Convergence: A watchword for 2011

Mary Stevens, Editor
Two of the major HIE news stories of the year were acquisitions. In August, UnitedHealth Group’s Ingenix Division bought Axolotl. Then, earlier this month, Aetna announced its acquisition of Medicity. Since these occurences, there has been a fair amount of punditry about what this might mean for the future of HIEs as we know them.

Convergence is a word that came up often. There’s a push bring together administrative information and clinical information to benefit patients, said Medicity CEO Kip Lassetter, in a CMIO interview shortly after the announcement. Until now, however, these data have existed in two alternative realities, he said, with the built-out administrative infrastructure on one side and HIE systems, with their origins in billing systems on the other.

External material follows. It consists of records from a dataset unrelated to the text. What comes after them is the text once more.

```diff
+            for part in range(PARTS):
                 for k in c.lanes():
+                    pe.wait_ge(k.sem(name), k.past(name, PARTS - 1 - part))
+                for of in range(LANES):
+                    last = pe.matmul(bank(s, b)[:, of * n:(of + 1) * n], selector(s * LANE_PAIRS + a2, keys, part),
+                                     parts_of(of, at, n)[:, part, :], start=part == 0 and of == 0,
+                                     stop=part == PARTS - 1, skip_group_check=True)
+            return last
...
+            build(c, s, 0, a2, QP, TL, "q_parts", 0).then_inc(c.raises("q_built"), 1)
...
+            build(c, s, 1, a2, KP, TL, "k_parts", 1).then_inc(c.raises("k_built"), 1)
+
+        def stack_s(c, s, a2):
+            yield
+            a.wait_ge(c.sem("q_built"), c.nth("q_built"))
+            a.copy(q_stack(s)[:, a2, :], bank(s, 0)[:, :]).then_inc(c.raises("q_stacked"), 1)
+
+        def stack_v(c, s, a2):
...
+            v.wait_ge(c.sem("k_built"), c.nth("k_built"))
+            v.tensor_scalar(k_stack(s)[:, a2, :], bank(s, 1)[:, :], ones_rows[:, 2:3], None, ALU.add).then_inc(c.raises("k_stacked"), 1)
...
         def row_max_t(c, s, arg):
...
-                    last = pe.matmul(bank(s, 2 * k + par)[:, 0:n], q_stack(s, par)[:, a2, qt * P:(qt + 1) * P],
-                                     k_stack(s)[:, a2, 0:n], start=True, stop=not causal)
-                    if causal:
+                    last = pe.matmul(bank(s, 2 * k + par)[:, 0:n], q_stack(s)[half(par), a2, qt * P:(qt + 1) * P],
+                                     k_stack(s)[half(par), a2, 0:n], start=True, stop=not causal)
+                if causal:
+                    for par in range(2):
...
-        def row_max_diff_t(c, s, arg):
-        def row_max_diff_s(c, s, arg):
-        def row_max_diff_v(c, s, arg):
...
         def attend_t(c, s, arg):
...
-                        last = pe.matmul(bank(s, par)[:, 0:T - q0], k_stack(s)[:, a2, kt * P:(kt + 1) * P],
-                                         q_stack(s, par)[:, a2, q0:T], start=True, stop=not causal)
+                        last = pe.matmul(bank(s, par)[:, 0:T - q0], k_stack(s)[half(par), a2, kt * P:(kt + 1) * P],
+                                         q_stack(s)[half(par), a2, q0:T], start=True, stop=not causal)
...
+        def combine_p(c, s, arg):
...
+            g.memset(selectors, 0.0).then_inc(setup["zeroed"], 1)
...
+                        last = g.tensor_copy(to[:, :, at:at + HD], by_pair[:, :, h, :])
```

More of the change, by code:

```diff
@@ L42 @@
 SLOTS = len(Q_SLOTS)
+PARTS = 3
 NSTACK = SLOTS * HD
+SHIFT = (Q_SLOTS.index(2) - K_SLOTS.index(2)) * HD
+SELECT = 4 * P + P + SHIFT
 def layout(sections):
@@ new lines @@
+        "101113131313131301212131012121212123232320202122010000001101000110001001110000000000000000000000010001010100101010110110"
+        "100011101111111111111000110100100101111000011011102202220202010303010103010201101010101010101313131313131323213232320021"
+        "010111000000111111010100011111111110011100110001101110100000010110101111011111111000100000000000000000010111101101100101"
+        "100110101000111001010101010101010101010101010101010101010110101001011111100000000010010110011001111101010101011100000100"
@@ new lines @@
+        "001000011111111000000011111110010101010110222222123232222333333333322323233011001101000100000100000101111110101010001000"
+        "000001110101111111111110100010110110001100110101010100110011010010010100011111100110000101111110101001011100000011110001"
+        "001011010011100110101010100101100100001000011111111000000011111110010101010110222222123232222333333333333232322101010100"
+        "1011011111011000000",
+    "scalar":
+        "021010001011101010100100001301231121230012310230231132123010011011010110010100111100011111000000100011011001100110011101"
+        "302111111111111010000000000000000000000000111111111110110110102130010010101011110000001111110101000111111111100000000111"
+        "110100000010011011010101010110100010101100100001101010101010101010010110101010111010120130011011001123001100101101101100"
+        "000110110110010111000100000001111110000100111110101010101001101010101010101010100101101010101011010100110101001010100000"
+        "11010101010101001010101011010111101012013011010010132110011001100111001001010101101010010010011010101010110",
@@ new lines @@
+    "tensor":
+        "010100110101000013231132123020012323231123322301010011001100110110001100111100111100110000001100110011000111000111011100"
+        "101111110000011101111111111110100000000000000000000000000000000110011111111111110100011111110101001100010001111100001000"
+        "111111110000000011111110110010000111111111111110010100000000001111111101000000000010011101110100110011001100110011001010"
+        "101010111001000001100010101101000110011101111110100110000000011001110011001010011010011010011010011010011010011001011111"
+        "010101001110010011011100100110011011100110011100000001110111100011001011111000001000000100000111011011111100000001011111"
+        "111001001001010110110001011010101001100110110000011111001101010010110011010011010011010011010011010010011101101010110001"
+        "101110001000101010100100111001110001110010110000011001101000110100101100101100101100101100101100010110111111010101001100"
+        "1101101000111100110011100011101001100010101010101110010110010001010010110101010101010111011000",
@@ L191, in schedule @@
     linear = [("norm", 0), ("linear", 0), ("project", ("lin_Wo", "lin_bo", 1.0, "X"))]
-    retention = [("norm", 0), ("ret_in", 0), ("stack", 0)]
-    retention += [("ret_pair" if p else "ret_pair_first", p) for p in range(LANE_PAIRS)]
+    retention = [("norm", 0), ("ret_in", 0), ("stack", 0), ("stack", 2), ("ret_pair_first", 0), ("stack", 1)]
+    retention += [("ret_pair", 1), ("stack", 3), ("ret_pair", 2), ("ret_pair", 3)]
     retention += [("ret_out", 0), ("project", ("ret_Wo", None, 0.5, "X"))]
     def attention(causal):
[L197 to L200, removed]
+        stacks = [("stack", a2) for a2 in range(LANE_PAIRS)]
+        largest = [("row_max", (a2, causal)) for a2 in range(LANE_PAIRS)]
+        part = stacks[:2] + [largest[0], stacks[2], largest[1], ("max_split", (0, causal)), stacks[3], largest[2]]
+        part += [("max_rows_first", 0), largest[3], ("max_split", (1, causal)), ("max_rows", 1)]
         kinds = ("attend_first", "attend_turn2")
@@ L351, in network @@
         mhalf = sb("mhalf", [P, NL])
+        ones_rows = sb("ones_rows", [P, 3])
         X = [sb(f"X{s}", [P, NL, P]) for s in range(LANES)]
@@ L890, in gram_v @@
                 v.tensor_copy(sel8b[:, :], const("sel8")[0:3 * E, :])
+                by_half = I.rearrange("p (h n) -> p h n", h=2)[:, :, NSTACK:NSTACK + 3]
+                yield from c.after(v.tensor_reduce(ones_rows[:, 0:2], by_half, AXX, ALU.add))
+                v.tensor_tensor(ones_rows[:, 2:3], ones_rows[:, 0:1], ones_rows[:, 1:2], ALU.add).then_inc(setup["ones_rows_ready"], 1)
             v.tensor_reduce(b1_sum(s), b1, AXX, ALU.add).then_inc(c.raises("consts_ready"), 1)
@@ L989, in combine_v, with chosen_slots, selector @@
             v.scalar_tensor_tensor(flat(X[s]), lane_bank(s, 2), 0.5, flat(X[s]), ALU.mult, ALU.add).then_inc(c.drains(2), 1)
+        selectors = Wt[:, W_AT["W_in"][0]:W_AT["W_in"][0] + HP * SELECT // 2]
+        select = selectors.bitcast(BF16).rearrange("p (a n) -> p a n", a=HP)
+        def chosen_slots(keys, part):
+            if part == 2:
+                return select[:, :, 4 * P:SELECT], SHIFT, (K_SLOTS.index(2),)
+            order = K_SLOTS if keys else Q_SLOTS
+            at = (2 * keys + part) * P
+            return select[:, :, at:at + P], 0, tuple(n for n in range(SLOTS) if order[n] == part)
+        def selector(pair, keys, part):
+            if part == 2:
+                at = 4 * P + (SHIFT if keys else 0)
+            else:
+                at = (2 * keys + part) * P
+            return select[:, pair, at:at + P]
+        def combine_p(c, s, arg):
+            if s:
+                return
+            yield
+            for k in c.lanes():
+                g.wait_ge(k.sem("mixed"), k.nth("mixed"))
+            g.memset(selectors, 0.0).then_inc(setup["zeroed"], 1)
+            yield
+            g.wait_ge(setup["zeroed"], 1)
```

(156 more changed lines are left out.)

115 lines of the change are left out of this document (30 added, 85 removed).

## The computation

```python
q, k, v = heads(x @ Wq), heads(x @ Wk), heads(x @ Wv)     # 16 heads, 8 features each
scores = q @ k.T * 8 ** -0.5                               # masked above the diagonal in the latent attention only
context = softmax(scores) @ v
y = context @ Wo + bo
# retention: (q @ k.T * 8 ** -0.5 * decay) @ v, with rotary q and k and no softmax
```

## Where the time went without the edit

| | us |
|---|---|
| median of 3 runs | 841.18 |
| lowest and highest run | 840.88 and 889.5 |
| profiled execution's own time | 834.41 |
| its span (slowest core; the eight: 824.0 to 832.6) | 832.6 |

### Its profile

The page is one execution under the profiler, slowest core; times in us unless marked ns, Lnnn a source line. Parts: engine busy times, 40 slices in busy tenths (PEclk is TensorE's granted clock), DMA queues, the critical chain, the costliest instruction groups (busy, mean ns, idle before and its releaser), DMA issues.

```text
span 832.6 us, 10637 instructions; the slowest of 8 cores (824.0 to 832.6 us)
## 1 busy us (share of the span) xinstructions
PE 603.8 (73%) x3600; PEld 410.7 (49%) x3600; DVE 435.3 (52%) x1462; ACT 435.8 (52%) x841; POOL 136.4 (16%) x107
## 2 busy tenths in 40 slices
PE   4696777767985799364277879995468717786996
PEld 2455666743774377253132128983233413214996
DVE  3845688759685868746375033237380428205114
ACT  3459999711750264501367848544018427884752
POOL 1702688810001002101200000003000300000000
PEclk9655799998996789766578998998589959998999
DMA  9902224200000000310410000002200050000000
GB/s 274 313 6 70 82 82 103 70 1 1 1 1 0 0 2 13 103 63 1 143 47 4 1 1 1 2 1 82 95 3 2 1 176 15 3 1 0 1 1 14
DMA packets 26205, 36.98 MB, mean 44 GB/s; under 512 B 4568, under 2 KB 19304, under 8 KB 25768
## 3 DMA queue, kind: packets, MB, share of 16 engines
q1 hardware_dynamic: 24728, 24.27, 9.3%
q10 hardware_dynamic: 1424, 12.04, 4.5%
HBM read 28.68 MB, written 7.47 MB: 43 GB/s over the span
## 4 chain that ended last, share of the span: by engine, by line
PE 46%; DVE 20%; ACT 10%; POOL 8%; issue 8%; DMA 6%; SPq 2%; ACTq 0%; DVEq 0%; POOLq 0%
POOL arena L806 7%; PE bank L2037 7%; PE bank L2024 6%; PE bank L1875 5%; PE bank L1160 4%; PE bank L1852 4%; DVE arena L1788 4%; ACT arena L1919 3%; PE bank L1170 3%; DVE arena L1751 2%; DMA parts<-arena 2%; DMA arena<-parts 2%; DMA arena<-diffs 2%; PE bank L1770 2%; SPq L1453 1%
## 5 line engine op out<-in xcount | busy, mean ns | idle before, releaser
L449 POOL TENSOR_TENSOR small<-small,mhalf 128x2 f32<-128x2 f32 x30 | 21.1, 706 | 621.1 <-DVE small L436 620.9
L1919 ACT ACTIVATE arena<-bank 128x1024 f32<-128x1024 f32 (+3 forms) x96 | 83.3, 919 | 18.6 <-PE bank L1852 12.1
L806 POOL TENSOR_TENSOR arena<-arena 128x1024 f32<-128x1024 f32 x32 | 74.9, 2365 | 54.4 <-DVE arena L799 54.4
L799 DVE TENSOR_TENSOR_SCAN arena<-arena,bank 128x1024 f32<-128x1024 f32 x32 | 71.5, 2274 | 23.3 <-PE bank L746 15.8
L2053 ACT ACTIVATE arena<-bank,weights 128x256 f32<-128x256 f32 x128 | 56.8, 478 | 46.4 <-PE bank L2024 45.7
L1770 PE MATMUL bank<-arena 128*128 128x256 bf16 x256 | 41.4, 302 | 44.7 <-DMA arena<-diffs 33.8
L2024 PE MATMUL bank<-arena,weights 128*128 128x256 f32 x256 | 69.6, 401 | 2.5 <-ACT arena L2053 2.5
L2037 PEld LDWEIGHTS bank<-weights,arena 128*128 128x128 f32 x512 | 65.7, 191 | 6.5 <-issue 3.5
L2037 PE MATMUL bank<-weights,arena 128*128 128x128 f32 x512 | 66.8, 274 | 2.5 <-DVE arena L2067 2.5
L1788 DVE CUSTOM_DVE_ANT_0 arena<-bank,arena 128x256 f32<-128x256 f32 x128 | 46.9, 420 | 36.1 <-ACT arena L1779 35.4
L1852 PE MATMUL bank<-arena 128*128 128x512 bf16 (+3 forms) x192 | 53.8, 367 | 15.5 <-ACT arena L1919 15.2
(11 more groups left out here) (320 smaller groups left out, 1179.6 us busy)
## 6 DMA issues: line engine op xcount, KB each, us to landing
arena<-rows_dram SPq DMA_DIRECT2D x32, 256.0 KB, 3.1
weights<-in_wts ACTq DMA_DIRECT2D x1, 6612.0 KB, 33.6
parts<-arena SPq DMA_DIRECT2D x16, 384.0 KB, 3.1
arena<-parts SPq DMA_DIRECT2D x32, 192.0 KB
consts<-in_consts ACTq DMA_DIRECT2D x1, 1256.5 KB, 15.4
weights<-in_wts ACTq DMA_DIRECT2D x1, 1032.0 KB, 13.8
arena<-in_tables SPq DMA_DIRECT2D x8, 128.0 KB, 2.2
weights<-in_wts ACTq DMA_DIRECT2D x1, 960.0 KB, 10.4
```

Both companies have had an eye on accountable care organization (ACO) models of care. Medicity’s HIE infrastructure plus Aetna’s administrative capabilities could be a potential infrastructure that includes a payor component and provides a complete ACO infrastructure. There’s an opportunity to partner with provider networks for an ACO-in-a-box, Lassetter said.

Since the acquisition, there has been a flurry of Medicity HIE client news. Even if these announcements are coincidental to the acquisition, on the whole they’re probably reassuring for Medicity in that  clients may be wary of having an insurance company so close to clinical data, but that doesn’t seem to be a deal-breaker.

For its part, Aetna wouldn’t make this move if it didn’t expect a substantial return on its $500 million investment, especially if other payors were interested in Medicity.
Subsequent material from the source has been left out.